(Exercise)
Copy the data exactly from the line that contains "1. Hunks in order." through the line that contains "- ScalarE LA1, LA2", keeping both end lines and leaving out everything else.

(Dataset entries)
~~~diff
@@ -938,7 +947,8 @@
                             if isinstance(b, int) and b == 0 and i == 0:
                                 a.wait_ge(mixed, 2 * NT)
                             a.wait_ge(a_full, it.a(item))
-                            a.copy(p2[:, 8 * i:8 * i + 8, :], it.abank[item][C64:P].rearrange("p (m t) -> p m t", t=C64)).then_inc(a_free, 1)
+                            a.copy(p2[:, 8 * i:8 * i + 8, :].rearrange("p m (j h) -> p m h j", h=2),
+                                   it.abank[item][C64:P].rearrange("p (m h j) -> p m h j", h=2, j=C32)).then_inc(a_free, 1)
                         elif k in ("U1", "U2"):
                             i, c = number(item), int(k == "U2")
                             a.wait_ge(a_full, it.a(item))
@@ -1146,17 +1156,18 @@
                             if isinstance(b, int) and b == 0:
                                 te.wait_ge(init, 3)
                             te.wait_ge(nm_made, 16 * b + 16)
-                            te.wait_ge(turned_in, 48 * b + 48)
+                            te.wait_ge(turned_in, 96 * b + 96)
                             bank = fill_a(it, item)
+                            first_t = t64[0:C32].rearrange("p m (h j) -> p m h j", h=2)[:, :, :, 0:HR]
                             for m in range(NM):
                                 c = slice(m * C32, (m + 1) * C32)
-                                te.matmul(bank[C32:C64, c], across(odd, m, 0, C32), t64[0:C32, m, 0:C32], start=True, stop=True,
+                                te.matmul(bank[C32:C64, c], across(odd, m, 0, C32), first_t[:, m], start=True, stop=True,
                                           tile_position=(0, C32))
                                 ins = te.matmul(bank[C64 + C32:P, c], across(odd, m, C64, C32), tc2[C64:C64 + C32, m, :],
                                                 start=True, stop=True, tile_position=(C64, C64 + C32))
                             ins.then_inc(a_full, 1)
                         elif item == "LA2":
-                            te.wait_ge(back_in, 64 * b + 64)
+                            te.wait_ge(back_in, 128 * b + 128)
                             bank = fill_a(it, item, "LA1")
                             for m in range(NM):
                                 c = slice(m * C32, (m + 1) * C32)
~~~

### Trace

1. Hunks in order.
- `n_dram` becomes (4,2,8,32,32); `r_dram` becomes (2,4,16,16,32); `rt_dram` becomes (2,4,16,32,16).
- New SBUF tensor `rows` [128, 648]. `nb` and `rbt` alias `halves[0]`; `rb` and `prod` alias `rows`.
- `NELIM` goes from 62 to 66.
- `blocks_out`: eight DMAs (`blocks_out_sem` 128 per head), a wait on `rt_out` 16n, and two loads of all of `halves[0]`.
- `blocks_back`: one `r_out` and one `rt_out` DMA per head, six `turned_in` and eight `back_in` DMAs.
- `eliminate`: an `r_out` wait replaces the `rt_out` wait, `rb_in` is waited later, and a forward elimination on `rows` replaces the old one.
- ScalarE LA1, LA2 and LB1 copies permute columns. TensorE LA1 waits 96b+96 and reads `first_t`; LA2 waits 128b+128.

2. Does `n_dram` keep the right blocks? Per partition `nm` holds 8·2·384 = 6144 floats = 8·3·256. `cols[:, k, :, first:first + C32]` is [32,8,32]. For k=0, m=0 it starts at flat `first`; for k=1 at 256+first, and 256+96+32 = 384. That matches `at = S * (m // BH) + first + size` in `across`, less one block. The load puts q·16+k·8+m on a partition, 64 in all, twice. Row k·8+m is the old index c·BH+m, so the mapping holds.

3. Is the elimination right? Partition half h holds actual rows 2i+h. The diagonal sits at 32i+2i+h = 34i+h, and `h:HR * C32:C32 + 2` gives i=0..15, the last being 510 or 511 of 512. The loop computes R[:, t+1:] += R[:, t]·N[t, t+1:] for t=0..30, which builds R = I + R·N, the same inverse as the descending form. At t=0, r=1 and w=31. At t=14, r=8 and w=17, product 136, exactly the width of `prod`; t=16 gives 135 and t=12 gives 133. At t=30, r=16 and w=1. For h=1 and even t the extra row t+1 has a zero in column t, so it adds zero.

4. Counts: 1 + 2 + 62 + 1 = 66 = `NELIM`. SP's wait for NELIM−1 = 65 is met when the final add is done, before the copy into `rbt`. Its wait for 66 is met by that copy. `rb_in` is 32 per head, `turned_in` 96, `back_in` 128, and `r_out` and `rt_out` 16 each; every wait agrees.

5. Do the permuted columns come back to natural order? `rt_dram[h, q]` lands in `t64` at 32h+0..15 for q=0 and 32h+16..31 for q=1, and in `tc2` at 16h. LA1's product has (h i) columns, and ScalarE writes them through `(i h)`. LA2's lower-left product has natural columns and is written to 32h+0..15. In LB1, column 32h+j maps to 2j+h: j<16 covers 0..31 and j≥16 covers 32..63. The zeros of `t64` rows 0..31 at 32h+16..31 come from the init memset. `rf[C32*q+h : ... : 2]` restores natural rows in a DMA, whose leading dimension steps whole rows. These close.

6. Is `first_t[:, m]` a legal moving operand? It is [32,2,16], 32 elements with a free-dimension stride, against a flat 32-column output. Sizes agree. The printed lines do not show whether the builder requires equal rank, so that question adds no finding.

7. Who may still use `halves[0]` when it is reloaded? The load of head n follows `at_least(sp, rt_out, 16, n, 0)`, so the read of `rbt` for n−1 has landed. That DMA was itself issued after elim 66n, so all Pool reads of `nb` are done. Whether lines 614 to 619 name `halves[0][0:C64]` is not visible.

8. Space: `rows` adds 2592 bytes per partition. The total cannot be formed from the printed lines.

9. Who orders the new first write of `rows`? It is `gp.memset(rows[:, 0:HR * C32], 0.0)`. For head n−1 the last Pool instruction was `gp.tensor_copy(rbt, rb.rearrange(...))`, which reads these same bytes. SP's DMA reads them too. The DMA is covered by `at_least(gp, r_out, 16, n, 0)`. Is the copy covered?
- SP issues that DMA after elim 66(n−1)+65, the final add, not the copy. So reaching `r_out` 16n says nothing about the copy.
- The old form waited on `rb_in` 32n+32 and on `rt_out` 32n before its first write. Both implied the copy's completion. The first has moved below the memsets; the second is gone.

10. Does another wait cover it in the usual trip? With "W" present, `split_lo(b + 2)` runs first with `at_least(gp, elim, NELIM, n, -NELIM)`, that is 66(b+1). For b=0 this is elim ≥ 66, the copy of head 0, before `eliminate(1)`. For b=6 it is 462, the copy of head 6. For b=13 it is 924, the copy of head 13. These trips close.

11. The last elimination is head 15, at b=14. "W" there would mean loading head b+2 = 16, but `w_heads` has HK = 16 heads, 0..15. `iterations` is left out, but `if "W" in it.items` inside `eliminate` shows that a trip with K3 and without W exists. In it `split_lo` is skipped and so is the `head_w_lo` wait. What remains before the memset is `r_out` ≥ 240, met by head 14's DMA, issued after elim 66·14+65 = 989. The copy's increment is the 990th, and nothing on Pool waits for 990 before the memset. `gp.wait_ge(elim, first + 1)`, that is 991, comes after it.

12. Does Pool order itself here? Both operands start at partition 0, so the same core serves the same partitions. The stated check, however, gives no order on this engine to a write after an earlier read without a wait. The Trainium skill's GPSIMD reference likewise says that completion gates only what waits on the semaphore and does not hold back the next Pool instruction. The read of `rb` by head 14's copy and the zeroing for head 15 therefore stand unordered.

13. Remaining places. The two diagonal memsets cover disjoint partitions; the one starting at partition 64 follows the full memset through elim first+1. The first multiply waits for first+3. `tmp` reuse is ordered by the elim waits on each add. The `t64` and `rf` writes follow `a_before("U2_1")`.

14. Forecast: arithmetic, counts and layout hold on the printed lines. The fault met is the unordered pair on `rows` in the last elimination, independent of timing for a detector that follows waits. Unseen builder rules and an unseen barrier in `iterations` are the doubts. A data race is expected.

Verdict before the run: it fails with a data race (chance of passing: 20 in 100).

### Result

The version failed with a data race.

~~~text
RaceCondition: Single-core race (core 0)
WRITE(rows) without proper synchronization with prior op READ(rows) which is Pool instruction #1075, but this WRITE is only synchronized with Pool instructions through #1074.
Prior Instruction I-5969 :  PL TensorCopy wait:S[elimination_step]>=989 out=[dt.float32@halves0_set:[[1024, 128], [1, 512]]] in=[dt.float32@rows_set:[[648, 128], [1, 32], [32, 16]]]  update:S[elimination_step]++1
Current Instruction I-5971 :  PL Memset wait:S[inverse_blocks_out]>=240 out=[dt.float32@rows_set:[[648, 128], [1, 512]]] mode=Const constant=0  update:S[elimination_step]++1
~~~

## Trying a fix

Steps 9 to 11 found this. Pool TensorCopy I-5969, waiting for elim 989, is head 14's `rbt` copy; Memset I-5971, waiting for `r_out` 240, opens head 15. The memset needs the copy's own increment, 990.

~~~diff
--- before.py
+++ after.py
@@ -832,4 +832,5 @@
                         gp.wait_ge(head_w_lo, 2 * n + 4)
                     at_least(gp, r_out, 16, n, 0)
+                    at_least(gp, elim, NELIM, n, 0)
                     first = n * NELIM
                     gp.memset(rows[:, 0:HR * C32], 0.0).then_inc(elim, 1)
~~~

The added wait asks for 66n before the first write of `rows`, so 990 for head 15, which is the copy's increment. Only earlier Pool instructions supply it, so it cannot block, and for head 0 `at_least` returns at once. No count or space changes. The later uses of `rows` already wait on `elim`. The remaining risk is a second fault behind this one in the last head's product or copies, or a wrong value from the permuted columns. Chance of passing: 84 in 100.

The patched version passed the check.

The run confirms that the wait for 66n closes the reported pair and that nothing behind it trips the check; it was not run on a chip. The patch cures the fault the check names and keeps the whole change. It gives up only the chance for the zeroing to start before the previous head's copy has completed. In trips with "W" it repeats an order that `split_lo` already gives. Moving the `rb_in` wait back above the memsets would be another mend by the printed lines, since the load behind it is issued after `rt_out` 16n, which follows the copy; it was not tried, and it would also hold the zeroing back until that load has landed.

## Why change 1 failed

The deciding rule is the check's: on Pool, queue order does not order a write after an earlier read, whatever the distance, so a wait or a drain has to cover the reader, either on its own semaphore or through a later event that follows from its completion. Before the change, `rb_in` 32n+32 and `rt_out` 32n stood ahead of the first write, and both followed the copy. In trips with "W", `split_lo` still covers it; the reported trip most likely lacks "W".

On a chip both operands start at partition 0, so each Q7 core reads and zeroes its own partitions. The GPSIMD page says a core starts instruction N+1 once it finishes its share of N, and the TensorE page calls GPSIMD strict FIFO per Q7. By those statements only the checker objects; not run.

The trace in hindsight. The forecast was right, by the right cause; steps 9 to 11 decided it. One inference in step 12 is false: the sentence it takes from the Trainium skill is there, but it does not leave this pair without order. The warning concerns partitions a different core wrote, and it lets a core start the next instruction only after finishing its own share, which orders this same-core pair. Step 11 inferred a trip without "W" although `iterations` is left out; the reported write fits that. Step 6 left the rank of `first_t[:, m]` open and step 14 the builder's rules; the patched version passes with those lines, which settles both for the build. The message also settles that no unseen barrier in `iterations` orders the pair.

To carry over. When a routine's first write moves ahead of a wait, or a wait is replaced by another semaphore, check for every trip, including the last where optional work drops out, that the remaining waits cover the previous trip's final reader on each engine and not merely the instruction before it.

(Response area)
1. Hunks in order.
- `n_dram` becomes (4,2,8,32,32); `r_dram` becomes (2,4,16,16,32); `rt_dram` becomes (2,4,16,32,16).
- New SBUF tensor `rows` [128, 648]. `nb` and `rbt` alias `halves[0]`; `rb` and `prod` alias `rows`.
- `NELIM` goes from 62 to 66.
- `blocks_out`: eight DMAs (`blocks_out_sem` 128 per head), a wait on `rt_out` 16n, and two loads of all of `halves[0]`.
- `blocks_back`: one `r_out` and one `rt_out` DMA per head, six `turned_in` and eight `back_in` DMAs.
- `eliminate`: an `r_out` wait replaces the `rt_out` wait, `rb_in` is waited later, and a forward elimination on `rows` replaces the old one.
- ScalarE LA1, LA2 and LB1 copies permute columns. TensorE LA1 waits 96b+96 and reads `first_t`; LA2 waits 128b+128.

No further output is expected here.